La storia di coraggio di questa giovane mamma di Albano all’epoca aveva commosso l’Italia, anche il regista Franco Zeffirelli aveva reso omaggio, sulle pagine del nostro giornale, a questa «donna straordinaria» che «ha accettato e ha voluto creare una vita sacrificando la propria». Nel 1998 Valerio e suo figlio Riccardo incontrarono Giovanni Paolo II in un’udienza in Vaticano. «Fu una grande emozione – racconta Valerio –, lessi una lettera dove ricordavo il gesto di Carla». La sua Carla ricevette anche una medaglia dalla Prefettura di Bergamo e un premio a Macerata per la Festa della mamma. Era una mamma speciale. «Ogni giorno penso a mia madre e a mio fratello, mio figlio si chiama Stefano» dice Riccardo, tre figli (Dafny, Grace e Stefano appunto), e nonno giovanissimo di Selena. Nel 1993 Riccardo aveva 10 anni e quel 25 gennaio lo ricorda nitidamente. «Ero in classe, una mia compagna mi disse che fuori da scuola c’era mio papà, era nato Stefano». Una gioia che durò però poche ore, «sapevo che la mamma era malata, che c’era qualcosa che non andava, ma mai avrei immaginato».

La storia di coraggio di questa giovane mamma di Albano all’epoca aveva commosso l’Italia, anche il regista Franco Zeffirelli aveva reso omaggio, sulle pagine del nostro giornale, a questa «donna straordinaria» che «ha accettato e ha voluto creare una vita sacrificando la propria»
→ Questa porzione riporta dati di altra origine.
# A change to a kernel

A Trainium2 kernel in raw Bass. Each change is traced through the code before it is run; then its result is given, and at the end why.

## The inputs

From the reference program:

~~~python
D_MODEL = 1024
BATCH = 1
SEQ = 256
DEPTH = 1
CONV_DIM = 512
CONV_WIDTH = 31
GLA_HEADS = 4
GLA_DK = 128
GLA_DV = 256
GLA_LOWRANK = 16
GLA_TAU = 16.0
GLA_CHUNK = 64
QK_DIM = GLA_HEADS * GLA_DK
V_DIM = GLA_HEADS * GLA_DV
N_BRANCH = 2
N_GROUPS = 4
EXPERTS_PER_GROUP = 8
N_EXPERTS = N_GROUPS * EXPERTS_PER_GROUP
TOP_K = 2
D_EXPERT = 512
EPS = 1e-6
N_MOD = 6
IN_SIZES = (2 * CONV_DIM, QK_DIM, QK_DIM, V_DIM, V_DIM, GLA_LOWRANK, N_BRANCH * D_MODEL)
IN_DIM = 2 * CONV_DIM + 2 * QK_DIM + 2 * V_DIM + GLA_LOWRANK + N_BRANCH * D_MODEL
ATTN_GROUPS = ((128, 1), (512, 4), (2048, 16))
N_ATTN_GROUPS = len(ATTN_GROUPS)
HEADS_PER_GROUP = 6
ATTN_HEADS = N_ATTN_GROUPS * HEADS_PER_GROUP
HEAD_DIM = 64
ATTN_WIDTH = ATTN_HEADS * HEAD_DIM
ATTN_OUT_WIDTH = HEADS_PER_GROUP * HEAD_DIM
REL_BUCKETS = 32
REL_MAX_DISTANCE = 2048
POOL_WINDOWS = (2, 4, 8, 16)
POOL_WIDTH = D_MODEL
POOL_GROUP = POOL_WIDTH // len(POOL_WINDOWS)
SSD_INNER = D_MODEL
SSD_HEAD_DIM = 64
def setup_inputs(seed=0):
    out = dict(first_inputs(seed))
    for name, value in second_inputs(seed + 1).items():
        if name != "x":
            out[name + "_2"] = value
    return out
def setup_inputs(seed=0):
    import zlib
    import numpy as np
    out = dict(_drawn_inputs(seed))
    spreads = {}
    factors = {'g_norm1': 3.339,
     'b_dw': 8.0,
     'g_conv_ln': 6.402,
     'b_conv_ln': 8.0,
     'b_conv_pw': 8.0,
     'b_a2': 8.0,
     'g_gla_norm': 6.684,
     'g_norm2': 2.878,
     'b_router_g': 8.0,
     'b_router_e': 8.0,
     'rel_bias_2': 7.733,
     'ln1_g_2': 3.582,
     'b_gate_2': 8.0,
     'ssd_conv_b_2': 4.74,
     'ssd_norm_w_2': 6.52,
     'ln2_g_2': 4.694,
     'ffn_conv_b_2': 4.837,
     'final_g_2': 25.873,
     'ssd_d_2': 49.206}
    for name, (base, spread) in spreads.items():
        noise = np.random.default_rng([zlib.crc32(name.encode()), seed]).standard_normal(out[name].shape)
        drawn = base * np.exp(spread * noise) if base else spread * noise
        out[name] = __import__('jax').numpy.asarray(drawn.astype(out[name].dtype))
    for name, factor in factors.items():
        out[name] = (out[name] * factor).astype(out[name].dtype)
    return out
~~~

Valerio mostra la foto della moglie, giovanissima con Riccardo in braccio. «Aveva 18 anni quando è nato Riccardo». Quel figlio che Valerio poi ha dovuto crescere da solo. «Ho potuto contare sull’aiuto di mia mamma e della mia famiglia – spiega –. Andavo al lavoro prestissimo e loro si occupavano di lui, poi arrivavo io e lo recuperavo a calcio o dalla nonna». Riccardo ricorda la sua mamma, le «sgridate» all’occorrenza, gli abbracci e i sorrisi, il lavoro, «faceva gli omini per gli armadi». «Per me era la mia mamma, speciale come lo sono tutte le mamme. Vado a trovarla al cimitero con i miei figli, a loro parlo spesso di lei». Sabato alle 18 nella chiesa parrocchiale di Torre de’ Roveri ci sarà una Messa per ricordare lei e il «gesto eroico compiuto trent’anni fa» come scrive la famiglia nel necrologio. Un «grande gesto d’amore», un inno alla vita.